Last Thursday, a boiler tower at a thermal power plant operated by the state-run Korea East West Power Company collapsed as it was being prepared for demolition. The plant is located in Ulsan, in the southeastern part of the country, just north of Busan.
Seven workers were trapped underneath the rubble as they had been cutting steel pillars in the tower. As of Tuesday, four workers have been confirmed dead, one is presumed to have died while still being trapped, while the locations of the other two workers remained unknown. Two other workers were injured and taken to a hospital in stable condition.
Search operations were reportedly hampered by two other towers nearby also slated for demolition. After those were demolished on Tuesday, the search resumed for the four trapped workers, though they are presumed dead.
The 60-meter tower had been out of operation since 2021, and the workers were weakening the structure to prepare for its demolition. The exact cause of the accident is under investigation, but media reports suggest that a heavier weight was placed on one side of the tower, causing it to collapse.

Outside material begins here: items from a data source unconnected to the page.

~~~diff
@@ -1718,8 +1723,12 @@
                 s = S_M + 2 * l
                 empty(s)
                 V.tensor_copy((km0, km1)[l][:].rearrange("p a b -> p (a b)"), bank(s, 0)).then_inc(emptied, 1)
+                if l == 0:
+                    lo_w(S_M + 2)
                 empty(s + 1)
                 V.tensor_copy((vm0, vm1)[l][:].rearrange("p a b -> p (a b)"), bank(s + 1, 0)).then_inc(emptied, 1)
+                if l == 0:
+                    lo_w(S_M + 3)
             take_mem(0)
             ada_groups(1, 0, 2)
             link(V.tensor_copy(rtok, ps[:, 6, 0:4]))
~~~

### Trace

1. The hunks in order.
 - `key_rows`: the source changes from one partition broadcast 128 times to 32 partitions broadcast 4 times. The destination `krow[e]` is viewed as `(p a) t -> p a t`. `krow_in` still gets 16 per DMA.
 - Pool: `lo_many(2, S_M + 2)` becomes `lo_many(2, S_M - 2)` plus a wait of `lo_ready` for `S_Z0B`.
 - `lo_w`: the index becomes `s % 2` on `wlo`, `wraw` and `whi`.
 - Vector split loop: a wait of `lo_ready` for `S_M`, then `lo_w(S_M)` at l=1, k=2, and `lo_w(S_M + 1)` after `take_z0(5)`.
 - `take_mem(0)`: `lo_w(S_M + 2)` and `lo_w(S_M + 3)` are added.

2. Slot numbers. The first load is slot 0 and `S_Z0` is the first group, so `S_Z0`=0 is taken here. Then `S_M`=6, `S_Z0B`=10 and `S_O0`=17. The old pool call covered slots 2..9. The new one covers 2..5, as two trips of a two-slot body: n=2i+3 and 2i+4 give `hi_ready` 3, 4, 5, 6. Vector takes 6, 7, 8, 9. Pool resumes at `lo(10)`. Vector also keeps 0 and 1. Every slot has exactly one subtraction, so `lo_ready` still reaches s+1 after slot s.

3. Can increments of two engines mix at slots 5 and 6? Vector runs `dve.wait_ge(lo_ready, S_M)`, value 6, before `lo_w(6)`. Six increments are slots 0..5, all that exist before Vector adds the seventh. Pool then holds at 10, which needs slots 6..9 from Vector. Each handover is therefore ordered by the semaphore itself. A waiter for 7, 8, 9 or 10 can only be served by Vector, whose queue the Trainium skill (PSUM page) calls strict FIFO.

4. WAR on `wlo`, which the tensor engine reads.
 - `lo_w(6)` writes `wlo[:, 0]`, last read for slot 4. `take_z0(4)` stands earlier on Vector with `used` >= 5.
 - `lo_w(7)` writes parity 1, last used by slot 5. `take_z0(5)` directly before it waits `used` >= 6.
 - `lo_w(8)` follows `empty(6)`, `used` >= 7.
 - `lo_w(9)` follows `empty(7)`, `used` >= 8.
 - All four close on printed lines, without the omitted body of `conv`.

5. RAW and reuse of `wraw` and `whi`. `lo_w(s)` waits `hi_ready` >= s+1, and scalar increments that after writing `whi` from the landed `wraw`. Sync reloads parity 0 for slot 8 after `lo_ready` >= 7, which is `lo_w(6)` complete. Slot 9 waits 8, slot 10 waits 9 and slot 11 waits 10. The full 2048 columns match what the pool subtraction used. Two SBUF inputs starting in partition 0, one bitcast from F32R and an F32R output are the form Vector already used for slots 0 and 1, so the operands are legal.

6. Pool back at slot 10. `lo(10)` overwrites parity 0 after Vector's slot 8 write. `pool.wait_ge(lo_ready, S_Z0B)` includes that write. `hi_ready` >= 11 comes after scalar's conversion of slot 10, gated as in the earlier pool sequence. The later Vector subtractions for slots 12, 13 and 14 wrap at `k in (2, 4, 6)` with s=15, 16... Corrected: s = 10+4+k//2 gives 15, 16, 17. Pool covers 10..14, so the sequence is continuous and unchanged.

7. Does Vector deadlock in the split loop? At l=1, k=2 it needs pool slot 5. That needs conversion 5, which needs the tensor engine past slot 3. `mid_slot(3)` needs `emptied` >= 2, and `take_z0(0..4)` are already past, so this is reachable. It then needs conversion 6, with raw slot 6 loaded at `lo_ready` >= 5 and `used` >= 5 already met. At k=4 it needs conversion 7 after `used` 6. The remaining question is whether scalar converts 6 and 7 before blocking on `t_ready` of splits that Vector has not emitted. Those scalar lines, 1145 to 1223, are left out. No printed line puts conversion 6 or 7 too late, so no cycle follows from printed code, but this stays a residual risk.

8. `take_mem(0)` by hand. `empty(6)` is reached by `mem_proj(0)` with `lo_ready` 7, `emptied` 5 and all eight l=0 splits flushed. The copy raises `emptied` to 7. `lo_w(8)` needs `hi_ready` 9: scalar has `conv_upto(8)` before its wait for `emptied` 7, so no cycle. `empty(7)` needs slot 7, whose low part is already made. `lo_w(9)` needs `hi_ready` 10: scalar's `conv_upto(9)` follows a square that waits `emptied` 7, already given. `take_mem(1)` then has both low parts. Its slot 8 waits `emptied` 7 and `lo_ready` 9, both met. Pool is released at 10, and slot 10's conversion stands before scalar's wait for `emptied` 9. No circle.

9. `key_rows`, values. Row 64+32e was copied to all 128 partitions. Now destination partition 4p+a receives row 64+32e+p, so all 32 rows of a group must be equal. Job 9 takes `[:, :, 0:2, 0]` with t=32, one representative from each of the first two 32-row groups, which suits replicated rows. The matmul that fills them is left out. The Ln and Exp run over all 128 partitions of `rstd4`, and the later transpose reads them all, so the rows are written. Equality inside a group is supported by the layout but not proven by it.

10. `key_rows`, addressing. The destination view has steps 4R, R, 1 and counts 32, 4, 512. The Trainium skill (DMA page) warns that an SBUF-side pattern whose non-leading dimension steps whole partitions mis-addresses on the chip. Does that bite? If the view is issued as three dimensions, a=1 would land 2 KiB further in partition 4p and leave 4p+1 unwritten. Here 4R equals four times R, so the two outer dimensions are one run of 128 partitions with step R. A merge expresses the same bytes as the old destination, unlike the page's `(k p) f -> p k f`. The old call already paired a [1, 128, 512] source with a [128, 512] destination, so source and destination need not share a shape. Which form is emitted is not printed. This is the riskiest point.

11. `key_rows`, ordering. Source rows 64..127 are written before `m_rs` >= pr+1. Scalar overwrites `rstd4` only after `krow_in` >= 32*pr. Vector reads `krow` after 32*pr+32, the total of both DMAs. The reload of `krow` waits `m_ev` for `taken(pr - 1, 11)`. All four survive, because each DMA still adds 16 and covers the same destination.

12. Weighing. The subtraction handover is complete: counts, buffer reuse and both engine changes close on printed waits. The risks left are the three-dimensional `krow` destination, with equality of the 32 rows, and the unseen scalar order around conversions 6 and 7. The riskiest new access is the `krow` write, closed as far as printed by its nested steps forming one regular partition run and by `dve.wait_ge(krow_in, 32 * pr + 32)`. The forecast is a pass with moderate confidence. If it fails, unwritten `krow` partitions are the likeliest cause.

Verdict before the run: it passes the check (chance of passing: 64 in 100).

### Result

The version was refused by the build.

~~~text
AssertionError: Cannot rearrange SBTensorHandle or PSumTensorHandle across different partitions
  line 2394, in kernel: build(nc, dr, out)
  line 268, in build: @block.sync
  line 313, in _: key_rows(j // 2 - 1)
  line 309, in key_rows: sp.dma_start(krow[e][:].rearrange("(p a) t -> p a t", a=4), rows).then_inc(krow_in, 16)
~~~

The workers were employed by a subcontracting company. HJ Shipbuilding & Construction (HJSC) was hired to carry out the demolition for 57.5 billion won ($US39.5 million) and subsequently used workers from its subcontractor, Korea Kacoh. Subcontractors are a particularly vulnerable section of the South Korean working class. Many lack job protections, receive lower pay, and are often forced into dangerous positions to keep their jobs.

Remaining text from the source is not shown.